It offers insights on latest home sales numbers
Home sales activity is now gradually stabilizing in most Canadian markets after substantial decelerations through the spring and summer amid the central bank’s interest rate hikes, according to RBC Economics.
“Nationwide activity even picked up slightly on a month-to-month basis for the second time in three months in December (up 1.3%),” RBC said in its new analysis. “Activity is levelling off in the majority of local markets, including Victoria, Vancouver (and the rest of Lower Mainland BC), Calgary, Edmonton, Toronto (and the rest of southern Ontario) and Atlantic Canada.”
“Only a few pockets in the Prairies and Quebec maintained a lower trajectory in the latter stages of 2022. But for Regina and Saskatoon, home resales remain solid despite the softening, still tracking well above pre-pandemic levels.”
The trends are consistent with RBC’s predictions that “a cyclical bottom” is just beyond the horizon, “likely in early-2023.”

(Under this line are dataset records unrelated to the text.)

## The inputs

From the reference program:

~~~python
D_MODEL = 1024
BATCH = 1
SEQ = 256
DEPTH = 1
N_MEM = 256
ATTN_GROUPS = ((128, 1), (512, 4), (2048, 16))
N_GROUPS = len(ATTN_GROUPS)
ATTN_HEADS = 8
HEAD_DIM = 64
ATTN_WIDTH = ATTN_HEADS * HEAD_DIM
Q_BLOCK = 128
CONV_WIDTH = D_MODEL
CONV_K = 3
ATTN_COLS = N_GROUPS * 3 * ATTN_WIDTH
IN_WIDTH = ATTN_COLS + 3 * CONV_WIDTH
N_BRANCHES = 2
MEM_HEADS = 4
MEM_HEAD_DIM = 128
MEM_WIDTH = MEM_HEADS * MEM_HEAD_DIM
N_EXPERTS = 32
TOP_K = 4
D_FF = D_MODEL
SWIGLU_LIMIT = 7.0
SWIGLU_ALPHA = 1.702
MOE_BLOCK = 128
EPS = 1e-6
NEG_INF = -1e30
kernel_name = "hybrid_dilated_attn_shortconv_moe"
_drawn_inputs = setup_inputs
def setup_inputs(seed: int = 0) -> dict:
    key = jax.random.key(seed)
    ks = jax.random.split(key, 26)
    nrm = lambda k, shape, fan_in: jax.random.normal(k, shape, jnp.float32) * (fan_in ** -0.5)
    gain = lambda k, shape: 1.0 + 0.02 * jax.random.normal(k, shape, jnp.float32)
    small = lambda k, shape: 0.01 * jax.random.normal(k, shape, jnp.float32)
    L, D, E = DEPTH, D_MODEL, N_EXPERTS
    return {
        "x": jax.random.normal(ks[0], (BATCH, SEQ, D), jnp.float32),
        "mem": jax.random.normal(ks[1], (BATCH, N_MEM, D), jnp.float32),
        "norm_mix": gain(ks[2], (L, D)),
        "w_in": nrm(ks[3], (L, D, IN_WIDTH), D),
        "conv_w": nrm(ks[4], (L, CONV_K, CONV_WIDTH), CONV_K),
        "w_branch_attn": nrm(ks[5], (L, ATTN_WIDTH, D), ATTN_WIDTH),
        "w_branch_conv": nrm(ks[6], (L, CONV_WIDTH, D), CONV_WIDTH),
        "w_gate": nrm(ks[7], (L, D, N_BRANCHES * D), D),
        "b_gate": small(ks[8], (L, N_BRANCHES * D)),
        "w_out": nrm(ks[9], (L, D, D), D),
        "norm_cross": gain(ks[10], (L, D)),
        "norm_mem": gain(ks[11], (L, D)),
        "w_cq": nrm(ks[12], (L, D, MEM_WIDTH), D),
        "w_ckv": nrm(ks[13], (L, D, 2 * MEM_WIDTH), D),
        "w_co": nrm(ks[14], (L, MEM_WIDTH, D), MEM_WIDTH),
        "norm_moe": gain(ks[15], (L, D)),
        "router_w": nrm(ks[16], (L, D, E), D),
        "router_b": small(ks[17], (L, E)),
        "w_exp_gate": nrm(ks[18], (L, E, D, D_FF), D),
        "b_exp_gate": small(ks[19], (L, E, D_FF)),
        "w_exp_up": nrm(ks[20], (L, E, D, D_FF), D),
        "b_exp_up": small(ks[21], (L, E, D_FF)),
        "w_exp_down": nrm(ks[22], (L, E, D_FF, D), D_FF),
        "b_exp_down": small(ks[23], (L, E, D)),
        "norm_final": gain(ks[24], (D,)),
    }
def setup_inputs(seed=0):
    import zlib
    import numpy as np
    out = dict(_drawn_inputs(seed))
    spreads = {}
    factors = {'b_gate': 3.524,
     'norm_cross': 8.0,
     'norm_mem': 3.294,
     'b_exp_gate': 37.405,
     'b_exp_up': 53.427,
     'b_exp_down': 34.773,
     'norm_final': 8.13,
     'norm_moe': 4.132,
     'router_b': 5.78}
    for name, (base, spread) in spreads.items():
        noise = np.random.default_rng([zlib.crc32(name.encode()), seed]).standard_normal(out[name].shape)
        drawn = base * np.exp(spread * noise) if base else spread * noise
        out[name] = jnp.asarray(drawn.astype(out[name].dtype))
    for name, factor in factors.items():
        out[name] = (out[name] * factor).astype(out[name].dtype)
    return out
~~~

However, home prices – despite declining for the 10th consecutive month with a 1.6% drop in December – will not likely stabilize as quickly.
“We think it will continue to slide until spring at the earliest as poor affordability continues to weigh heavily on buyers,” RBC said. “Another likely rate hike from the Bank of Canada later this month could make things even more challenging for some. Still, we think the pace of price declines will continue to ease gradually thanks to stable demand-supply conditions.”
At the same time, more listings are likely to pop up in the very near future.
“Higher interest rates may also press a number of current owners to sell if mortgage payments become unmanageable,” RBC warned.